Knowles Lindsey M, Phillips Kala M, Herring Tracy E, Alschuler Kevin N, Jensen Mark P, Turner Aaron P, Ehde Dawn M
Department of Rehabilitation Medicine, University of Washington School of Medicine, Seattle, WA; Multiple Sclerosis Center of Excellence-West, Veterans Administration Puget Sound Health Care System, Seattle Division, Seattle, WA.
Department of Rehabilitation Medicine, University of Washington School of Medicine, Seattle, WA.
Arch Phys Med Rehabil. 2021 Oct;102(10):1959-1964. doi: 10.1016/j.apmr.2021.05.003. Epub 2021 May 25.

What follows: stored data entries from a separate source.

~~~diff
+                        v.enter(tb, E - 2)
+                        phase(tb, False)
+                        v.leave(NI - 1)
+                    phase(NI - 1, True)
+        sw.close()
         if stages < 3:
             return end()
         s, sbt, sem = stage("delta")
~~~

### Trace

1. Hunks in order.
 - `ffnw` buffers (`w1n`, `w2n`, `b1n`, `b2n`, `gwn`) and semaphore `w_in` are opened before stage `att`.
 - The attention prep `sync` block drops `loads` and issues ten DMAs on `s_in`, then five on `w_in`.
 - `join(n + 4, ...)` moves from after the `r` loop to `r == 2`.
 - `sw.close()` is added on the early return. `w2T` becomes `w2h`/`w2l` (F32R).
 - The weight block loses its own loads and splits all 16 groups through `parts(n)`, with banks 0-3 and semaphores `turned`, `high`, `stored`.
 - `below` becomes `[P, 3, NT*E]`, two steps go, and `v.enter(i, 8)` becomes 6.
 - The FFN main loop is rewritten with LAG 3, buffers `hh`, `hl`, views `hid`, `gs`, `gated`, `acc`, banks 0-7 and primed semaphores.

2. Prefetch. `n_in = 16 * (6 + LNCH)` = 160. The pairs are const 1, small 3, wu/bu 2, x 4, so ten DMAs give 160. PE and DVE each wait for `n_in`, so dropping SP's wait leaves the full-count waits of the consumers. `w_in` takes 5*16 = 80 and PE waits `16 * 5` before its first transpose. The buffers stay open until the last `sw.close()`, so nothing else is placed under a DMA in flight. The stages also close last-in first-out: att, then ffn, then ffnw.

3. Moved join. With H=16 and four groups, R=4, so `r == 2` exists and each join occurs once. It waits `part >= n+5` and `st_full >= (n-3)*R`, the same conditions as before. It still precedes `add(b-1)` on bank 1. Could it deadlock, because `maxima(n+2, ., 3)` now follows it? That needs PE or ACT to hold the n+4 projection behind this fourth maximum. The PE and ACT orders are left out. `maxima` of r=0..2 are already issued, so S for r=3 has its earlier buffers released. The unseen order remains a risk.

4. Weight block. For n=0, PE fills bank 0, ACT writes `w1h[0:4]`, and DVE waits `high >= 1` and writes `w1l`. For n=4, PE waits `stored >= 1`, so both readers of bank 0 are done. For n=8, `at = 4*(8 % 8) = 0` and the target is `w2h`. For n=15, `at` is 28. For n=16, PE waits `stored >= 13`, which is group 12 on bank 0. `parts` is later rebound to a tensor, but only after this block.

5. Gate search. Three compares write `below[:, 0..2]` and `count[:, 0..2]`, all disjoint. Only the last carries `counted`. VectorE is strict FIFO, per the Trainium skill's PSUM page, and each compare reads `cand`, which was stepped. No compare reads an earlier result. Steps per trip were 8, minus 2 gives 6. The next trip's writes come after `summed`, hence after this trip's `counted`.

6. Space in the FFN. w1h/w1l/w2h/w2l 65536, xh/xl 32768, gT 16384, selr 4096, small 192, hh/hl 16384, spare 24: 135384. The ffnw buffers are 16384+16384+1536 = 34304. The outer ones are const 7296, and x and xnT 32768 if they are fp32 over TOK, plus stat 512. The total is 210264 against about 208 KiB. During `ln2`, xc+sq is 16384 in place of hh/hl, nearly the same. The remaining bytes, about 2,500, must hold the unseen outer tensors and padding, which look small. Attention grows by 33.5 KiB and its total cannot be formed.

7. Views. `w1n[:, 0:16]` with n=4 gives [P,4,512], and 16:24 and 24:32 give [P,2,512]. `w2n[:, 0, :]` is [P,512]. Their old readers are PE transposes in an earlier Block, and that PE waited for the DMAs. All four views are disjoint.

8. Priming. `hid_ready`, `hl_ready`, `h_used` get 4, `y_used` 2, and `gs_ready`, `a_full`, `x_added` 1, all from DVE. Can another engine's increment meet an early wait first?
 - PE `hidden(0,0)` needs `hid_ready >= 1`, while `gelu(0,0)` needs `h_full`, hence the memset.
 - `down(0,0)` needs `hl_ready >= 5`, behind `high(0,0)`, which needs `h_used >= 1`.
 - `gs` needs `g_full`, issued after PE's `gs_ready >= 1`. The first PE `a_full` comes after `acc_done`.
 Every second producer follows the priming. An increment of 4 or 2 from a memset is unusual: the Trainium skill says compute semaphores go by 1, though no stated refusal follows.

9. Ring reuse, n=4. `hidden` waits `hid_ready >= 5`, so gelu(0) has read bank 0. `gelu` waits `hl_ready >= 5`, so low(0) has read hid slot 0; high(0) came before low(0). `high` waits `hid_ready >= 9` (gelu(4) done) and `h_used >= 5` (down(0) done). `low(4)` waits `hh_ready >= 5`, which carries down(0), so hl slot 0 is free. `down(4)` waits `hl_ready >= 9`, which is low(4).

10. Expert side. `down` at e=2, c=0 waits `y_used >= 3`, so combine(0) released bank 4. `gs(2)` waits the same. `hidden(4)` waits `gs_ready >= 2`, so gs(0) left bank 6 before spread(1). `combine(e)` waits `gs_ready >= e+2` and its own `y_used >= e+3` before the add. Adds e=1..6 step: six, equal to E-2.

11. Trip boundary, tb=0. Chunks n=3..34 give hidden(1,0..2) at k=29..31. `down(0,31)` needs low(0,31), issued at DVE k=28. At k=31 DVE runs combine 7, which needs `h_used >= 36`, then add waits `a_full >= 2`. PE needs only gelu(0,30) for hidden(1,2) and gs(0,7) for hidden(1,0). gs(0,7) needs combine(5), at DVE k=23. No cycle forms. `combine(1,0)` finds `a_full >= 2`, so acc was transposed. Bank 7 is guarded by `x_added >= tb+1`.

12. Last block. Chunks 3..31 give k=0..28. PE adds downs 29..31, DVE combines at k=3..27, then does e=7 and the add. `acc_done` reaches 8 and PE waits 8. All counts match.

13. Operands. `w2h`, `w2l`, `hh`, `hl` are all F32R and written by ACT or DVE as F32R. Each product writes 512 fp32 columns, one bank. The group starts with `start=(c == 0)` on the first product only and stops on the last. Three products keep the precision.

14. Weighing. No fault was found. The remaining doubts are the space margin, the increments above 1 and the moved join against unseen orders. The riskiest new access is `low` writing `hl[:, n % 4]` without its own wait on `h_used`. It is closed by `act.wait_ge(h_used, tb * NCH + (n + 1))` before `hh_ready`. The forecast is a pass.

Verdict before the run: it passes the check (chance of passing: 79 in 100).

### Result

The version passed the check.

To describe pain intensity and interference in people with progressive multiple sclerosis (MS), compare these with people with relapsing-remitting multiple sclerosis (RRMS), and identify common and unique factors associated with pain intensity in people with progressive MS and RRMS.
Observational, cross-sectional analysis using baseline data from a longitudinal survey on quality of life in participants with MS.
Community.
A total of 573 adults with MS (N=573; progressive MS, n=142; RRMS, n=431).
Not applicable.
Average pain intensity was measured by an 11-point numeric rating scale, and pain interference was measured by the Patient-Reported Outcomes Measurement Information System Pain Interference Short Form.
Participants with progressive MS reported moderate average pain intensity (3.22±2.50) and elevated pain interference (T score of 55.55±9.13). They did not differ significantly from those with RRMS in average pain intensity or pain interference. Common factors associated with higher average pain intensity were more severe disability, lower education level, unemployment, and current smoking. In those with progressive MS, older age was associated with lower average pain intensity.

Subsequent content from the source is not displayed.